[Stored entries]
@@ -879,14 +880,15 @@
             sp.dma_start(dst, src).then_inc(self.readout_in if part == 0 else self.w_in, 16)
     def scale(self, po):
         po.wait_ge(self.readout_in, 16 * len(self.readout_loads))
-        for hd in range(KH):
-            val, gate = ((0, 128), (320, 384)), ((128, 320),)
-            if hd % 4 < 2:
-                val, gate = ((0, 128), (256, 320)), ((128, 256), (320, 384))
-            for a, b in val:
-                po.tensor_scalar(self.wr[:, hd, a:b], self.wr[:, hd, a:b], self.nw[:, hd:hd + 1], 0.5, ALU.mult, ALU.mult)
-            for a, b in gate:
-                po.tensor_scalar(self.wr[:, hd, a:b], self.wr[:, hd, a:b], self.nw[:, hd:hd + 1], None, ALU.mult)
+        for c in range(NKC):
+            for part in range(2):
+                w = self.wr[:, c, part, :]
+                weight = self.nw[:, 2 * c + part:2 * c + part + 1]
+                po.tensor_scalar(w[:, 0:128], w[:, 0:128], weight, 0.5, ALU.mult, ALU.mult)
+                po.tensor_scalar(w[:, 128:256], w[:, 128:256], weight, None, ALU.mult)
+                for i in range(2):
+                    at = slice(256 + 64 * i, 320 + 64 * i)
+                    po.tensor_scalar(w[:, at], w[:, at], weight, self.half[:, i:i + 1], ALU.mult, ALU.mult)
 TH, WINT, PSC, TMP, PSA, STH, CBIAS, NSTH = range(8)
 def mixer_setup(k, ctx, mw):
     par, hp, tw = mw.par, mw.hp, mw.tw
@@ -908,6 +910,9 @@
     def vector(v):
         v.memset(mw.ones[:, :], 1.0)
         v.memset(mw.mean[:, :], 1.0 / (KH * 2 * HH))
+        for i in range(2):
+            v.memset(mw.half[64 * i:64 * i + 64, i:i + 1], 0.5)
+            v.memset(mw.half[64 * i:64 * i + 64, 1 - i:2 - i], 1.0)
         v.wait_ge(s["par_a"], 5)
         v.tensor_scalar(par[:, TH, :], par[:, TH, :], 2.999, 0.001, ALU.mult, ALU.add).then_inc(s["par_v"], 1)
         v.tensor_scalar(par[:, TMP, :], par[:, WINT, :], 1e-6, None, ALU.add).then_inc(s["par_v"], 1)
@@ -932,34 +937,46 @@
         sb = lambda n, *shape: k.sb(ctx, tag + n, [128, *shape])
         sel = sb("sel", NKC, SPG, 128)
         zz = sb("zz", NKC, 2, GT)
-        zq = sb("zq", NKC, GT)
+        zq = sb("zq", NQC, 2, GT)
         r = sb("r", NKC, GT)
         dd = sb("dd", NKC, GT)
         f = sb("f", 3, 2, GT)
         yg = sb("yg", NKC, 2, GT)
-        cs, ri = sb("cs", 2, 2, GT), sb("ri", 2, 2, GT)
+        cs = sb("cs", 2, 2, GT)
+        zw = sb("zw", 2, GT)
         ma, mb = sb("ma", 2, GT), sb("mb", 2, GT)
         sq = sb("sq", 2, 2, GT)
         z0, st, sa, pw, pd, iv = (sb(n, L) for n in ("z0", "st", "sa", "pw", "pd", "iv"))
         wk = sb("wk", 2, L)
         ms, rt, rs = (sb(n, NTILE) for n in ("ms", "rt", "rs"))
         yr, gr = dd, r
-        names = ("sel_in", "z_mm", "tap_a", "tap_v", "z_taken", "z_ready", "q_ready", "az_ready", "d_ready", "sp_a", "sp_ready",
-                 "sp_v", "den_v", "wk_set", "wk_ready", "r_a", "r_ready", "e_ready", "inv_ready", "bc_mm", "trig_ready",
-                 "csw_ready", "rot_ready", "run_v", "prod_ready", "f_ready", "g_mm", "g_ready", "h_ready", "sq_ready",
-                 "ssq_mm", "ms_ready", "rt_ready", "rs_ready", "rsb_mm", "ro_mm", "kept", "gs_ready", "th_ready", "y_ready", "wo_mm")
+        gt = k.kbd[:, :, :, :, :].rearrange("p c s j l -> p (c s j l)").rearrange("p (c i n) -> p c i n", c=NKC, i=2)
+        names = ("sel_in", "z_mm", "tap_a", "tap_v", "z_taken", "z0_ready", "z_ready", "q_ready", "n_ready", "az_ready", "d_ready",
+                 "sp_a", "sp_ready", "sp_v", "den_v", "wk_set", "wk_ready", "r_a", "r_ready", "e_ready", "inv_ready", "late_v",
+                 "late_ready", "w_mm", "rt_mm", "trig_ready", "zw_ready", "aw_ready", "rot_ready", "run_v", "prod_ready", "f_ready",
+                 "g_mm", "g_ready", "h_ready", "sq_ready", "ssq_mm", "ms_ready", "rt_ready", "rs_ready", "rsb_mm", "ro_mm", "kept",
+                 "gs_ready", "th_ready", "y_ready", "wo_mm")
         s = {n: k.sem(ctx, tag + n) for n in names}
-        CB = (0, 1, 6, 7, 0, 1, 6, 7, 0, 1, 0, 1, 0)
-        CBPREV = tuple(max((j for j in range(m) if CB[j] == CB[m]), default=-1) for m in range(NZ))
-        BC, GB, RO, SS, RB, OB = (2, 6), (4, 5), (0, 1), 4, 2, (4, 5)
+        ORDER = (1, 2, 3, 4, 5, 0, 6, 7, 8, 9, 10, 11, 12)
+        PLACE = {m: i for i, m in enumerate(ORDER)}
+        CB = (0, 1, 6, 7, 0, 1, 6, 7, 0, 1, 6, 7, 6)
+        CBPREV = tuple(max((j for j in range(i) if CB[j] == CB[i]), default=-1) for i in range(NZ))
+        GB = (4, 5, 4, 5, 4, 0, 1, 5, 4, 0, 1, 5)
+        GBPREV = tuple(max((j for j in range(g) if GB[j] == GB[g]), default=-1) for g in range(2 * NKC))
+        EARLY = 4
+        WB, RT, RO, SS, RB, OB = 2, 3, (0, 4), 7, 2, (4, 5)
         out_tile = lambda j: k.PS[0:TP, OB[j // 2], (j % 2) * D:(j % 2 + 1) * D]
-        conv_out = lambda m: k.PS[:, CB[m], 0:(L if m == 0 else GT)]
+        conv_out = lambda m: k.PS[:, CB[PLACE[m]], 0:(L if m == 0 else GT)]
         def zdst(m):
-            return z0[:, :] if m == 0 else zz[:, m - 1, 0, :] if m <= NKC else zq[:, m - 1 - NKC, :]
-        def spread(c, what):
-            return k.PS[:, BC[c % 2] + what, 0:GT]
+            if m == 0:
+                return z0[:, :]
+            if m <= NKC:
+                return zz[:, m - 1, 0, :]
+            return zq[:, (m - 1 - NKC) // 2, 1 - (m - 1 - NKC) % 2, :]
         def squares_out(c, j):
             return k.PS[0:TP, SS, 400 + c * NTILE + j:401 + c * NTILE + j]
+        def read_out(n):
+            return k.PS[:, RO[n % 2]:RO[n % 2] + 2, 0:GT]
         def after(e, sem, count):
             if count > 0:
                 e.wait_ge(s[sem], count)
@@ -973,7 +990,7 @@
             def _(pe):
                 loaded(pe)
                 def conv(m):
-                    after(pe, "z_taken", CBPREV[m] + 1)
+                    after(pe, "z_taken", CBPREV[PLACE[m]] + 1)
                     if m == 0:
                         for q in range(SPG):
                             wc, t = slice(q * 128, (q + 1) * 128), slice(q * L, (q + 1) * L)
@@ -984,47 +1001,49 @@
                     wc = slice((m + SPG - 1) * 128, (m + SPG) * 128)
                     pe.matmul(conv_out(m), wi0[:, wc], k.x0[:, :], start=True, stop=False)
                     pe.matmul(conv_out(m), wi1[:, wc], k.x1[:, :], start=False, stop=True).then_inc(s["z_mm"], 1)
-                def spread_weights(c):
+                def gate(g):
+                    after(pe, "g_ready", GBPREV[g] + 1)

Task to complete
Which lines above hold the word "kept"? Copy each of them.

Exercise answer
-                 "ssq_mm", "ms_ready", "rt_ready", "rs_ready", "rsb_mm", "ro_mm", "kept", "gs_ready", "th_ready", "y_ready", "wo_mm")
+                 "g_mm", "g_ready", "h_ready", "sq_ready", "ssq_mm", "ms_ready", "rt_ready", "rs_ready", "rsb_mm", "ro_mm", "kept",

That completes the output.